Au fond faire du vélo l’hiver, ce n’est pas seulement un acte physique,
c’est aussi une navigation constante dans un monde d’idéologies

« Tantôt, alors que je pédalais à Laval dans les règles de l’art (pneus cloutés, lumières bien en place, casque sur tête), une personne en voiture m’a klaxonné violemment. Pourquoi ? Aucune raison apparente. Peut-être juste parce que je suis sur deux roues en plein hiver.

Malaise pour elle : nous nous arrêtons au même feu rouge juste après. Pas fâché, mais frustré, je lève les bras en mode : "What the fuck ?" Elle évite mon regard, comme on le fait souvent bien au chaud dans nos salons en métal. Finalement, elle baisse sa fenêtre et marmonne des sottises que je n’entends pas.

Je ne suis pas en colère contre elle en tant que personne. Je sais que chacun traverse des journées difficiles, et que notre empathie et notre conscience varient au fil du temps. Mais je suis frustré par son comportement. Klaxonner aussi fort, c’est non seulement inutile, mais dangereux : ça pourrait me faire tomber !

Je lui lance spontanément : "C’est pas tout le monde qui est riche, hein !" (aucun rapport, je sais. Mais sur le moment, ça me semblait être une bonne pique pour l’amener à réfléchir à l’empathie).

Qu’a-t-elle retiré de cet échange ? Je n’en sais rien, et ce n’est pas vraiment ce qui compte.

Parce qu’au fond, faire du vélo l’hiver, ce n’est pas seulement un acte physique. C’est aussi une navigation constante dans un monde d’idéologies, de jugements et d’attentes.

Combien m’ont critiqué en silence ? Combien m’ont soutenu intérieurement ?

En banlieue, faire du vélo l’hiver devient presque une déclaration idéologique. D’un côté, ceux à deux roues incarnent la décroissance, la simplicité, la solidarité, le respect de la nature et un esprit sain dans un corps sain. De l’autre, ceux à quatre roues symbolisent la croissance infinie, le confort, l’efficacité à tout prix, l’individualisme et la « liberté » (gros guillemets... sans aller plus loin, parce que vous allez me perdre).

Cette interaction passive-agressive s’inscrit dans ce débat plus large, une micro-manifestation de ces valeurs qui s’affrontent.

Mais pourquoi cette tension ? Ce klaxon, ce mépris latent, ce sont souvent des peurs ou des frustrations déguisées.
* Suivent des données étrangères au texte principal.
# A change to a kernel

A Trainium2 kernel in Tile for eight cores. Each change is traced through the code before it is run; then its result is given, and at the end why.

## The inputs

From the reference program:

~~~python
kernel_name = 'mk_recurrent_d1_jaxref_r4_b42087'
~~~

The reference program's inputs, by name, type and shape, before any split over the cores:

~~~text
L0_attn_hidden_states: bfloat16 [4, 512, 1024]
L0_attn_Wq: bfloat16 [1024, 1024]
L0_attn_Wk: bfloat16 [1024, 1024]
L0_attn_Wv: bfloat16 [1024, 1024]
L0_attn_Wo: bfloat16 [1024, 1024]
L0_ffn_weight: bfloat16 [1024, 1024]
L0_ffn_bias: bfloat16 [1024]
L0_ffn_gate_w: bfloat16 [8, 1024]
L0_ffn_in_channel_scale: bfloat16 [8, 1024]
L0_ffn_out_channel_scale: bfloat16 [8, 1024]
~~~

Peut-être que croiser un cycliste l’hiver, c’est croiser une idée différente : un choix qui remet en question un mode de vie, qui révèle une inquiétude quant à leurs capacités de conduite, une impatience ou un mode de vie effréné.

À tous ceux qui se font klaxonner : chaque klaxon est une occasion de réfléchir.
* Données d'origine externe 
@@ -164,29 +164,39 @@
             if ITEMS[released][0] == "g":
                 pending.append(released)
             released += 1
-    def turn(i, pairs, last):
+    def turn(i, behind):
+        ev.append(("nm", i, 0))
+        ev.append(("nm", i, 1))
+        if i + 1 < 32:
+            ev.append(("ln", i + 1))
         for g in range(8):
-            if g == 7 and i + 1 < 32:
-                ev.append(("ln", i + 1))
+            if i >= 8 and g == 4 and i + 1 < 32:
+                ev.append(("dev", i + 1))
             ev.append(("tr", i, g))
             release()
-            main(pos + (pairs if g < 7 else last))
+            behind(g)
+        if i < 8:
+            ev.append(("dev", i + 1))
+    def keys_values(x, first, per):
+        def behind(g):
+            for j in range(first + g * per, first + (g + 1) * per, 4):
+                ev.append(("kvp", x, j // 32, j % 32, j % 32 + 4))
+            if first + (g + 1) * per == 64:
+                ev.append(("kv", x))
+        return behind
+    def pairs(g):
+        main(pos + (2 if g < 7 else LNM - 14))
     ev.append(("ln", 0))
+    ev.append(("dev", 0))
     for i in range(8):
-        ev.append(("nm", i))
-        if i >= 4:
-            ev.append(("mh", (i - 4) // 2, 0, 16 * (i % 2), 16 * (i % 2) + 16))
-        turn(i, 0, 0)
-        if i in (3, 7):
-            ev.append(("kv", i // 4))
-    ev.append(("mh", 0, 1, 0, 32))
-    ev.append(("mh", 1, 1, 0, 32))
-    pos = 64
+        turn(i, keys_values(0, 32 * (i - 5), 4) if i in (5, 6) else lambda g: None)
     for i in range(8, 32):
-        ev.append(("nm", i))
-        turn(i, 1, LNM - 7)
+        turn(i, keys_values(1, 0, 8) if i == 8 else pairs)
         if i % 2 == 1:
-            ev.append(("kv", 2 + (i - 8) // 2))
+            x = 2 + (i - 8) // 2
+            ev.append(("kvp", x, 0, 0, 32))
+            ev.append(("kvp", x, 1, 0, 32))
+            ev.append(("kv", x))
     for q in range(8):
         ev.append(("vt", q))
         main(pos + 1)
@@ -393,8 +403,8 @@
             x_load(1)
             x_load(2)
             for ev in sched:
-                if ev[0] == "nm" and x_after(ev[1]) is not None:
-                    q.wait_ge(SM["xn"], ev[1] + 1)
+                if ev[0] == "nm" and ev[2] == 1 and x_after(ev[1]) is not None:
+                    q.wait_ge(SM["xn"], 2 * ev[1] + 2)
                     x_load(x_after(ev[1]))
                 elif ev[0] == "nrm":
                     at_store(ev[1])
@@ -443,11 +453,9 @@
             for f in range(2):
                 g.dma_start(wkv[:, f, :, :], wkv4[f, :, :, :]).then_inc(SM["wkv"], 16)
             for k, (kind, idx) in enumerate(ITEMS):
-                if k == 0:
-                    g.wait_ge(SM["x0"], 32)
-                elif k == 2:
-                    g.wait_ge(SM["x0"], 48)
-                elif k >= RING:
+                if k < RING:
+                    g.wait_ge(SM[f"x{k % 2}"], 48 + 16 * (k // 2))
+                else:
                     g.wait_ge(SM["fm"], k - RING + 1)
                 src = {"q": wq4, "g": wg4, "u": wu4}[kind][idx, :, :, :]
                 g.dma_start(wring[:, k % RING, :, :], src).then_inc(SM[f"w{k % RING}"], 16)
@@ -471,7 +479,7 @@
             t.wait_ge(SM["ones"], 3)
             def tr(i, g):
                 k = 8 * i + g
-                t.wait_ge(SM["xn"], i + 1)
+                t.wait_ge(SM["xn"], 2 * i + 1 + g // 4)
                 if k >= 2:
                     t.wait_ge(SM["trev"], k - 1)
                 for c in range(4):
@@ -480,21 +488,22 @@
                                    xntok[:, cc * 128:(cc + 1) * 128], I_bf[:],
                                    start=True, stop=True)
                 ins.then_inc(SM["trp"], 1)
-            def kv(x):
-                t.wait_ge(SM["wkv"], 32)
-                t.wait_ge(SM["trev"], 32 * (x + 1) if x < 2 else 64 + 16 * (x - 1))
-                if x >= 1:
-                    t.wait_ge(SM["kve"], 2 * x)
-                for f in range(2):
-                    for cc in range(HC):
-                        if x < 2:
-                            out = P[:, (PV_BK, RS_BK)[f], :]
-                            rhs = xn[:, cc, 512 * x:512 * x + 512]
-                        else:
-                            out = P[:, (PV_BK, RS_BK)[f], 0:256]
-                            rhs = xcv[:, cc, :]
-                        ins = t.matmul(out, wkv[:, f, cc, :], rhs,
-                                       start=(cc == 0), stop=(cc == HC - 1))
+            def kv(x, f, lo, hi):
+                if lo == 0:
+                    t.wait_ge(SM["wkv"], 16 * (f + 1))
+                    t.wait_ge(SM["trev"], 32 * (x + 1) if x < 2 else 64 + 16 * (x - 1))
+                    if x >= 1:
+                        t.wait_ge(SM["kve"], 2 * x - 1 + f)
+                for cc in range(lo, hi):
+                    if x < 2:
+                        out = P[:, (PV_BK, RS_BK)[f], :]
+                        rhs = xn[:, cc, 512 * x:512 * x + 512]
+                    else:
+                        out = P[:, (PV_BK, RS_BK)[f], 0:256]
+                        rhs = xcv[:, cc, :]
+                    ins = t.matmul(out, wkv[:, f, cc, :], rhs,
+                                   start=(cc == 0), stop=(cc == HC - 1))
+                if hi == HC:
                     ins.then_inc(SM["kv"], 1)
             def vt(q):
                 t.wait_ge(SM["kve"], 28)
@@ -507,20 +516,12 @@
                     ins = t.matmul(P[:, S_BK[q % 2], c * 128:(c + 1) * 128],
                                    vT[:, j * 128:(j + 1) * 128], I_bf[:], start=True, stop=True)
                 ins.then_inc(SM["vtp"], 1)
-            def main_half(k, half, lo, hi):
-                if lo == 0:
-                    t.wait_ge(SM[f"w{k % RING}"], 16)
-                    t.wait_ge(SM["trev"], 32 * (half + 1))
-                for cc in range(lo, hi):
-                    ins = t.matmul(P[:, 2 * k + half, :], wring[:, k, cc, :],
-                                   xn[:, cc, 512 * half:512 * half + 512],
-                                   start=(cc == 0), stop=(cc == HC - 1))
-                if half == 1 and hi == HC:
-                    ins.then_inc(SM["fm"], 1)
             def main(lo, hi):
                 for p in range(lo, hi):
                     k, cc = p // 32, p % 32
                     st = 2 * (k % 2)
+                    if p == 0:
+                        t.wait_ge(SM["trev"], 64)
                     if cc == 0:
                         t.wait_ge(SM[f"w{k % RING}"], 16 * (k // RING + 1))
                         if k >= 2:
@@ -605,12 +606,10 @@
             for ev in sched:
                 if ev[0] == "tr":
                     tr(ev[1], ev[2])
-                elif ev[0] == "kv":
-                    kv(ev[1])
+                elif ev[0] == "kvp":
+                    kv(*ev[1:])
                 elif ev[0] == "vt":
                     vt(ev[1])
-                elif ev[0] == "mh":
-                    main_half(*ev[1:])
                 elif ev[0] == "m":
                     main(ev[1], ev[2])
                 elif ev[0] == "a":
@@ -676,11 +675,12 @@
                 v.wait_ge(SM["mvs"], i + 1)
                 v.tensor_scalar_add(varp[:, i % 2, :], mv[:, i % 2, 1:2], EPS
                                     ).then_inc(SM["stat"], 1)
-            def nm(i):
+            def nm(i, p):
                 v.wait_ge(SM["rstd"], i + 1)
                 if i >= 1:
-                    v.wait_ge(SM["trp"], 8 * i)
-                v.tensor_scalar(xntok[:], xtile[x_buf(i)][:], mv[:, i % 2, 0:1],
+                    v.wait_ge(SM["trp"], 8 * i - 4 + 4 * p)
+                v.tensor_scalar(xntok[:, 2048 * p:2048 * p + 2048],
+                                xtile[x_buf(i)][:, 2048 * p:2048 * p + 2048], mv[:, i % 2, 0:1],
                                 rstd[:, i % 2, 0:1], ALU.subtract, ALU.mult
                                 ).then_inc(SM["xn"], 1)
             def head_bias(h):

Ne laissons pas la haine de l’autre l’emporter. Continuons à aimer tous ceux sur la route, peu importe le nombre de roues (ok, peut-être pas les unicycles, là vous abusez les mecs !)
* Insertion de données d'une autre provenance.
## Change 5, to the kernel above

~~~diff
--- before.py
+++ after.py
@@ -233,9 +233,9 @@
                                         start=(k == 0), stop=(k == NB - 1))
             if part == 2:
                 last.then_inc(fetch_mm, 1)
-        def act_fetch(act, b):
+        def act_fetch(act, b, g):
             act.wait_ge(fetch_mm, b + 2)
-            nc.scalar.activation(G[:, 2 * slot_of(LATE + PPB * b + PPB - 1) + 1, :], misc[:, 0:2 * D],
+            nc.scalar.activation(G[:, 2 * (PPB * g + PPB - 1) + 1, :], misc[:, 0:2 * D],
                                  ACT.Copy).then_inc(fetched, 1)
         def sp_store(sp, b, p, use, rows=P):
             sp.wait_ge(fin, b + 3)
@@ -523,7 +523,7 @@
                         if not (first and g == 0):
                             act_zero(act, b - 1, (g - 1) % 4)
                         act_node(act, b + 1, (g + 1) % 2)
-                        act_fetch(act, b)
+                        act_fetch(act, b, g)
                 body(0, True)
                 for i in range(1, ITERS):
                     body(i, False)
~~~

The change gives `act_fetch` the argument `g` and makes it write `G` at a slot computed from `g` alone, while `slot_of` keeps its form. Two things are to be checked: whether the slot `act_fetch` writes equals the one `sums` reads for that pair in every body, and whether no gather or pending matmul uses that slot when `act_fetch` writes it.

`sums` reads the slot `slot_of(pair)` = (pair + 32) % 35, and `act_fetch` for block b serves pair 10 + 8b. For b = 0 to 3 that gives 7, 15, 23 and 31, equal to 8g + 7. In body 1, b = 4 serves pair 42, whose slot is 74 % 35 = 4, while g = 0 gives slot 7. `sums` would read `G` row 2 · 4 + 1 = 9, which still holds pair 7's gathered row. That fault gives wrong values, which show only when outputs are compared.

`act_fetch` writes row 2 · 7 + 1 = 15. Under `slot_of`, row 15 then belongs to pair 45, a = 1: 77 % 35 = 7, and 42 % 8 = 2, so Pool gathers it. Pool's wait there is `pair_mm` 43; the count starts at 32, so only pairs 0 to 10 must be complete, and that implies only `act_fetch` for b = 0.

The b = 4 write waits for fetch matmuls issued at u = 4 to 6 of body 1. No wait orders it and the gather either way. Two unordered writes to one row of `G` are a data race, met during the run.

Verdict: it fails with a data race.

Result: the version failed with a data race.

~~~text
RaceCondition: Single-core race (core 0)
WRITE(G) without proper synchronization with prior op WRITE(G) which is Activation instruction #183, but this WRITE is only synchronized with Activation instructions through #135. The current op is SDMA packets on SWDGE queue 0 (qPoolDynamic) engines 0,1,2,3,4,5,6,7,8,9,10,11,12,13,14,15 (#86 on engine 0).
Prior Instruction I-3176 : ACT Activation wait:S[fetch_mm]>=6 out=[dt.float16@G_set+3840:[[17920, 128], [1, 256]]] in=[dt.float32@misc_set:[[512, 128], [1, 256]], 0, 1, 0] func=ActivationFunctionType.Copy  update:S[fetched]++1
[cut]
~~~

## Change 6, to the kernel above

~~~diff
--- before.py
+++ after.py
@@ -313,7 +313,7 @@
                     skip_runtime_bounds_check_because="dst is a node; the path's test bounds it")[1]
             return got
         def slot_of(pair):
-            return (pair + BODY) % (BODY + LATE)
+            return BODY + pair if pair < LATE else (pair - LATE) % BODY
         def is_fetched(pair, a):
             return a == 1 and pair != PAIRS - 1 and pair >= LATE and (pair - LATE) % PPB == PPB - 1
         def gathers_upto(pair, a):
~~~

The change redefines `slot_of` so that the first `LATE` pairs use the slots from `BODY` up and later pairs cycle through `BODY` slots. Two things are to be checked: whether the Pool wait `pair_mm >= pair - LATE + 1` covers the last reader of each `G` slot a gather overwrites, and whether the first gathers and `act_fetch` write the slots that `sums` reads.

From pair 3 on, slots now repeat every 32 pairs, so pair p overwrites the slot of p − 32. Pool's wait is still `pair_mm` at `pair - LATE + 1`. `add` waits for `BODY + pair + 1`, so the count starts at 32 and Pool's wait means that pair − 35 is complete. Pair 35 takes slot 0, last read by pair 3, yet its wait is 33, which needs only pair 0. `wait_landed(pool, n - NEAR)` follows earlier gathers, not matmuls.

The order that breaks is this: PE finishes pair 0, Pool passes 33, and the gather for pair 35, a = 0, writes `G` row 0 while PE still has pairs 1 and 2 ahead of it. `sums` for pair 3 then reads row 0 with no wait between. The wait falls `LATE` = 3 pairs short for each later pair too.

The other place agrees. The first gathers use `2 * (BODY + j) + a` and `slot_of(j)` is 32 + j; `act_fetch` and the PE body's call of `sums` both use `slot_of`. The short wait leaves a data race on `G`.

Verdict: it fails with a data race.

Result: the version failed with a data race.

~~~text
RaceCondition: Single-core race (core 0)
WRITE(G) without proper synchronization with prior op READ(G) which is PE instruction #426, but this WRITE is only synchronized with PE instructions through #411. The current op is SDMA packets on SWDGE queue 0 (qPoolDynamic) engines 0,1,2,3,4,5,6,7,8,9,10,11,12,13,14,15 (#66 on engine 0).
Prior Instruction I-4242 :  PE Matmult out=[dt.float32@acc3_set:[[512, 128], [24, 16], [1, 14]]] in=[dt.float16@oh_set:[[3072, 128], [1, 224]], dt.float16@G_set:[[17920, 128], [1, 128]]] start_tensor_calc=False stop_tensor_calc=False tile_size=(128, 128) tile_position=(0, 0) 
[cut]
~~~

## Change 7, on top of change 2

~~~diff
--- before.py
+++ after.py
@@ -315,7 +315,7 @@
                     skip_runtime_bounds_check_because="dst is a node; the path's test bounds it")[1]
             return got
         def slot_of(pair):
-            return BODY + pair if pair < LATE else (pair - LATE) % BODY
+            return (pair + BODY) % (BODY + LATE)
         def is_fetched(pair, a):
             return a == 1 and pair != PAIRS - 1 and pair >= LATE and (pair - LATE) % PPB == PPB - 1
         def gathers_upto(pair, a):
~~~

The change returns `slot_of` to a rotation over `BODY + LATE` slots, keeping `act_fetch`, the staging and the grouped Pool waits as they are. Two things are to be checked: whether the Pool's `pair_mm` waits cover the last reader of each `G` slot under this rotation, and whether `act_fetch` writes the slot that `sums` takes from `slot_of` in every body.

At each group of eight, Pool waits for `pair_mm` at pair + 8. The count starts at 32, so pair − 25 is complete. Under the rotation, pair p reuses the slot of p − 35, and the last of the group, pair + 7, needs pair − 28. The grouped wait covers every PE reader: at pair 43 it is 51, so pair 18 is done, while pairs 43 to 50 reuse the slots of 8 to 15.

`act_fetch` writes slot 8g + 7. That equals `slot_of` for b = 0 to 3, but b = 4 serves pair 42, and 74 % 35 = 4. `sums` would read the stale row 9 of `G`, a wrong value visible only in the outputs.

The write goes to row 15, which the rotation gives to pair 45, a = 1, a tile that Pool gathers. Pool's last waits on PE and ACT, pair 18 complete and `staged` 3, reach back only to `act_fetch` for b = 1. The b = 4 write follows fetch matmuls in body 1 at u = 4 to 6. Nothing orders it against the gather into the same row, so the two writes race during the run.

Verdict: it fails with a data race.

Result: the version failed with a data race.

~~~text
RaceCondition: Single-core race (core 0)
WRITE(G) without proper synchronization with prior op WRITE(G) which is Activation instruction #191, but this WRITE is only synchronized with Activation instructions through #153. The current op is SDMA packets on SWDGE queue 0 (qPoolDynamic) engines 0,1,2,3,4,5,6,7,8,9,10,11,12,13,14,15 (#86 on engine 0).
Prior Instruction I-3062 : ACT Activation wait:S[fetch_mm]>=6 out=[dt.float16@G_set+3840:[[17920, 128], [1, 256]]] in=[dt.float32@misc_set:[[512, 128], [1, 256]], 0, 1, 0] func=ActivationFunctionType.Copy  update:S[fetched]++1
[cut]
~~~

Mais ne laissons pas les comportements basés sur l’ignorance continuer. Je ne sais pas si ma réaction était la bonne. Je n’en ai aucune idée. Peut-être que non ? Suivre les pas des grands qui ont combattu par l’amour en disant "Kill them with kindness", ou ceux qui ont lutté par la colère ? Je n’en sais rien, mais je sais une chose : je veux une société où on ne klaxonne pas un vélo simplement parce qu’on ne comprend pas qu’il puisse exister en hiver. »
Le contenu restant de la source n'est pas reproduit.